■ **EXERCISE DIRECTIONS**
Return the data below exactly, but only from the line containing "1. Hunks in order." through the line containing "- DVE keeps", with both of those lines included.
*** SOURCE DATA ***
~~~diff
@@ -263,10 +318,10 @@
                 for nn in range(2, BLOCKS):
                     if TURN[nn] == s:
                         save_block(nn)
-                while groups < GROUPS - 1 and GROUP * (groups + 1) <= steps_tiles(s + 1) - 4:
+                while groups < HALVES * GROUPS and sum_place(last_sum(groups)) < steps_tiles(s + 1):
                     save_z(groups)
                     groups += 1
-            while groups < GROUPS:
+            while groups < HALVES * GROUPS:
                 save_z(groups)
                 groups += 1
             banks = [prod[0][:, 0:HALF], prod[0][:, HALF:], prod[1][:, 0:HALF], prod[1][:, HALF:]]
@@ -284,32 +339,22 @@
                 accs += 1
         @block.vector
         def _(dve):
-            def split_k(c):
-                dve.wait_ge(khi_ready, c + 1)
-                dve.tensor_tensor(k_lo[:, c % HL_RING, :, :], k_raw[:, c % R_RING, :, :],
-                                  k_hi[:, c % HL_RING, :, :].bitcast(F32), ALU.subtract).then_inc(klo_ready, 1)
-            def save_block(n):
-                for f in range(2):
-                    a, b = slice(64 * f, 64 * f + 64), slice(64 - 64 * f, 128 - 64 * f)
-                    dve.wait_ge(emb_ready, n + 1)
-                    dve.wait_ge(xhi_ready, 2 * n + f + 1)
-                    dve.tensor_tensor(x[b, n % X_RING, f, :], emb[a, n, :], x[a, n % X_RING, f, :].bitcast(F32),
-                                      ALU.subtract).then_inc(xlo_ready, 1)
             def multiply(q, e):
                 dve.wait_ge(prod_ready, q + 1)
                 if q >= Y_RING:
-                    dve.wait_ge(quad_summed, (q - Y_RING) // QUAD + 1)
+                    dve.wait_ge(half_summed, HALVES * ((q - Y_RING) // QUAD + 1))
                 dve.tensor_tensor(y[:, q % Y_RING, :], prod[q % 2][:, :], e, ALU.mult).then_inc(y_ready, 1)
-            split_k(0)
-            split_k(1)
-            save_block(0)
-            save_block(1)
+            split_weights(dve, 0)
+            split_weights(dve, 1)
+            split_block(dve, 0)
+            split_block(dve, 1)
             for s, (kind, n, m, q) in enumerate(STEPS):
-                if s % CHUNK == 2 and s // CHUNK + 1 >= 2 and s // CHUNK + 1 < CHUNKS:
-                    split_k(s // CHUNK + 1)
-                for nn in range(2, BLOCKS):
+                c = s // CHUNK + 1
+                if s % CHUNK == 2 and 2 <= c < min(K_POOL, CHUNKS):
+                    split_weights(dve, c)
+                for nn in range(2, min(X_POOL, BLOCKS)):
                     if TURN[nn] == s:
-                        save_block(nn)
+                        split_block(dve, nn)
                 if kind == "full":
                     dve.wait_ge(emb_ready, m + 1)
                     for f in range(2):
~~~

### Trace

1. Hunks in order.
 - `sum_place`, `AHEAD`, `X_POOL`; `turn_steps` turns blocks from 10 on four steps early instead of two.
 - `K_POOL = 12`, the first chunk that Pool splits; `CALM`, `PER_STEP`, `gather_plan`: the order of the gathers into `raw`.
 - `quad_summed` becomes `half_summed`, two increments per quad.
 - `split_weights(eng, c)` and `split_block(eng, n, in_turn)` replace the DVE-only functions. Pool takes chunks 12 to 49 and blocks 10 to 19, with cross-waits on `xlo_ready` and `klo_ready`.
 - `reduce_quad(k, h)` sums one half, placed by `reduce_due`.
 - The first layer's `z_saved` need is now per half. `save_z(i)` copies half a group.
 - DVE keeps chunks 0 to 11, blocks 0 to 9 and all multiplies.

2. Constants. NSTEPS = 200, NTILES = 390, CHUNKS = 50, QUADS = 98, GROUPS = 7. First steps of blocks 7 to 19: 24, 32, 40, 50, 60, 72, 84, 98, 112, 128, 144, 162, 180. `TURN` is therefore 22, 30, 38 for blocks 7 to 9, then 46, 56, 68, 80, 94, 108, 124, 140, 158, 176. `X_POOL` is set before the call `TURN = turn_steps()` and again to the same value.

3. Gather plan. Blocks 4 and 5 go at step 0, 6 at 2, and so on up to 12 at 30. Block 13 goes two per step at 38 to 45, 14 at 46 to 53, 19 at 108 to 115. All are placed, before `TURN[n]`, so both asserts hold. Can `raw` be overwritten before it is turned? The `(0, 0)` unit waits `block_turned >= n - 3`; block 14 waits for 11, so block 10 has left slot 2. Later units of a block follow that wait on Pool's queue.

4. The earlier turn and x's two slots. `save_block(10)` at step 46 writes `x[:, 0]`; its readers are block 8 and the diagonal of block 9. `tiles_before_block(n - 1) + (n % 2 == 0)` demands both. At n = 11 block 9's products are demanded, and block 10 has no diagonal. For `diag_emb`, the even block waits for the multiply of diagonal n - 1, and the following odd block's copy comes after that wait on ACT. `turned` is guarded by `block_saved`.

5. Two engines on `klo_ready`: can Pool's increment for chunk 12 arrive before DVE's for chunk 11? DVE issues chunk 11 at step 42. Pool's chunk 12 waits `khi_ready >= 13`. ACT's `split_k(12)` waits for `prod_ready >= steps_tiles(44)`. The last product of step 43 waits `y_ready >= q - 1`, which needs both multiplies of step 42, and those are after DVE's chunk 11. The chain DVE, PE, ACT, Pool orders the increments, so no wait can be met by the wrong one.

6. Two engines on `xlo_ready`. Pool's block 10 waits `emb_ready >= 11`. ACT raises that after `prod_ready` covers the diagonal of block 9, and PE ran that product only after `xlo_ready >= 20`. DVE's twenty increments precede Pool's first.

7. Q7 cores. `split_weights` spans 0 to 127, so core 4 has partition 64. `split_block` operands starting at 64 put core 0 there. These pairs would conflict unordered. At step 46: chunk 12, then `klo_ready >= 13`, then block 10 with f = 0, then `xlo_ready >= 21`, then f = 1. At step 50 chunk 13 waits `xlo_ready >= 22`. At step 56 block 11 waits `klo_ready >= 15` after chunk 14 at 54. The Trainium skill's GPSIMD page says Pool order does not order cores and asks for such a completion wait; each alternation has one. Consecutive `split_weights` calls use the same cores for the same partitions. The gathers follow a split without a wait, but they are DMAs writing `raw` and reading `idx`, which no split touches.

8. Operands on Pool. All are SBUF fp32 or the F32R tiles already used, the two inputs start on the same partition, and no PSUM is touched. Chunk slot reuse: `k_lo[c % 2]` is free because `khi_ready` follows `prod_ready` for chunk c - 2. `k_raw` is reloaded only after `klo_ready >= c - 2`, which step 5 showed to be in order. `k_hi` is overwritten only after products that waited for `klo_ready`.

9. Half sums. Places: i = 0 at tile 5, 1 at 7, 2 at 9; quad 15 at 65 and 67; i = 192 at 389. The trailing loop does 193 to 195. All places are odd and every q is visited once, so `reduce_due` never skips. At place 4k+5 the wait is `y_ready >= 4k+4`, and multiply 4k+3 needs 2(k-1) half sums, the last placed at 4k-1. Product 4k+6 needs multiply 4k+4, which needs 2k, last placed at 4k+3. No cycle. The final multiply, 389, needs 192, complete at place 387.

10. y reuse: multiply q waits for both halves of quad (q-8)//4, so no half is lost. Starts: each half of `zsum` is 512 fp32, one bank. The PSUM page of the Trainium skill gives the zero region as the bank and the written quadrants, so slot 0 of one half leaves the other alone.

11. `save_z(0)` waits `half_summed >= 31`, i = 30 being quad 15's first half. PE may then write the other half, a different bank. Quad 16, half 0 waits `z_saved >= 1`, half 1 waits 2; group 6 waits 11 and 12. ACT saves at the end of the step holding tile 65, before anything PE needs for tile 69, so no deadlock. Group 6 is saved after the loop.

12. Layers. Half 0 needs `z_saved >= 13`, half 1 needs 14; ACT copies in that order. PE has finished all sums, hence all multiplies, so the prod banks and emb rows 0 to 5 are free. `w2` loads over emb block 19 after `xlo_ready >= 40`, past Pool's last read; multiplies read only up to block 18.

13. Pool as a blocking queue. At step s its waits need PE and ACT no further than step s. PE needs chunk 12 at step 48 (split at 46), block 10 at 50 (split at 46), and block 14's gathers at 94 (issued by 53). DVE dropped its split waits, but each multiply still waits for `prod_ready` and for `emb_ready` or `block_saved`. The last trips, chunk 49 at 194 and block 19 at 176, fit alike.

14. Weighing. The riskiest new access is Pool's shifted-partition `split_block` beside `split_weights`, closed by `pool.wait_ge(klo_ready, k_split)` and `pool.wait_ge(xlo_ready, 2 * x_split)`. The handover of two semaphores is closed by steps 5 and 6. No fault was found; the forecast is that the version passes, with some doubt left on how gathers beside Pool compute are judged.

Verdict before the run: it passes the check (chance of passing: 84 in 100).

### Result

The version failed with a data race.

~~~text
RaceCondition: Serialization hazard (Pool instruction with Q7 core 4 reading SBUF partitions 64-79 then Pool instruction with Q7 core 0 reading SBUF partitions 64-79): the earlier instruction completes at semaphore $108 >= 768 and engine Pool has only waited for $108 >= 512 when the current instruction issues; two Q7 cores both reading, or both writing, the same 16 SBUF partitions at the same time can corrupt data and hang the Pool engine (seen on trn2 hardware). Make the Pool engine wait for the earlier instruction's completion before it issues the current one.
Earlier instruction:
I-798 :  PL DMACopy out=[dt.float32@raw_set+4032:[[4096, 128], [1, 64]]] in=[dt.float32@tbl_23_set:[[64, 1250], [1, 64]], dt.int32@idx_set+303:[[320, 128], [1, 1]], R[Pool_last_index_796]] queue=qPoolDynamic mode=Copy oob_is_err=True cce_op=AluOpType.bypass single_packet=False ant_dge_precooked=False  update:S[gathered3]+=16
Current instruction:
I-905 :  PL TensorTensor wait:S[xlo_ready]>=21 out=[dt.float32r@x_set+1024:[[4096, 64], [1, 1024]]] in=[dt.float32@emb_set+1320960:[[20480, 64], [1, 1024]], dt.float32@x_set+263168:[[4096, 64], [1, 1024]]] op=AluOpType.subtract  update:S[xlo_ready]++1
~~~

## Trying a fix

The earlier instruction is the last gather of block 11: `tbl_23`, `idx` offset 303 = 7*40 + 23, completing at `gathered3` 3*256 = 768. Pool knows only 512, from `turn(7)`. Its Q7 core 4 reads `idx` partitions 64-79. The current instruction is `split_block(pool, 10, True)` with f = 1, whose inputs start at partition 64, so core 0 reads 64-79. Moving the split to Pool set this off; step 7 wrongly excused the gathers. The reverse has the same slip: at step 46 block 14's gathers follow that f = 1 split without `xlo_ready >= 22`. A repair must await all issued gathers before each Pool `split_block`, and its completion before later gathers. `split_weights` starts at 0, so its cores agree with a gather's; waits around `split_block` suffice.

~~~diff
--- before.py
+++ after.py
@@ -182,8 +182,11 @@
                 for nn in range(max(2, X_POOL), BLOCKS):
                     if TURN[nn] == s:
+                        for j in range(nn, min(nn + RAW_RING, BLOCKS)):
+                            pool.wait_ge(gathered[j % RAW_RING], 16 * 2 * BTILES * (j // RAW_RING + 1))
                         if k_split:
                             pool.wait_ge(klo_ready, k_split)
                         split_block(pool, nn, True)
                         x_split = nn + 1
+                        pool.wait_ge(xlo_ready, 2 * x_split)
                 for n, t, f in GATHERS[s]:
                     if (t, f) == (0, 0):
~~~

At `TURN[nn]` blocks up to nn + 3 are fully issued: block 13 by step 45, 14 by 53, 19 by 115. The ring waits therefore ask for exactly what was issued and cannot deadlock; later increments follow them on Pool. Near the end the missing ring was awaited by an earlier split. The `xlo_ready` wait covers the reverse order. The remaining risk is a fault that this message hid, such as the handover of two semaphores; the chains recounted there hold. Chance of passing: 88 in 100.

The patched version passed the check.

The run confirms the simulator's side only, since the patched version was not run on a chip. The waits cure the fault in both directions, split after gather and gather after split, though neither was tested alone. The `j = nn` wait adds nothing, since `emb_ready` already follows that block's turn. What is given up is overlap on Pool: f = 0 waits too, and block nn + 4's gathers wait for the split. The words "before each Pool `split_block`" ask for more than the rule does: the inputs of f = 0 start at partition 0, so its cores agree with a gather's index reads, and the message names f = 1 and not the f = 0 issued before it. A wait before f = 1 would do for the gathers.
*** End of SOURCE DATA ***
■ **RESPONSE AREA**
1. Hunks in order.
 - `sum_place`, `AHEAD`, `X_POOL`; `turn_steps` turns blocks from 10 on four steps early instead of two.
 - `K_POOL = 12`, the first chunk that Pool splits; `CALM`, `PER_STEP`, `gather_plan`: the order of the gathers into `raw`.
 - `quad_summed` becomes `half_summed`, two increments per quad.
 - `split_weights(eng, c)` and `split_block(eng, n, in_turn)` replace the DVE-only functions. Pool takes chunks 12 to 49 and blocks 10 to 19, with cross-waits on `xlo_ready` and `klo_ready`.
 - `reduce_quad(k, h)` sums one half, placed by `reduce_due`.
 - The first layer's `z_saved` need is now per half. `save_z(i)` copies half a group.
 - DVE keeps chunks 0 to 11, blocks 0 to 9 and all multiplies.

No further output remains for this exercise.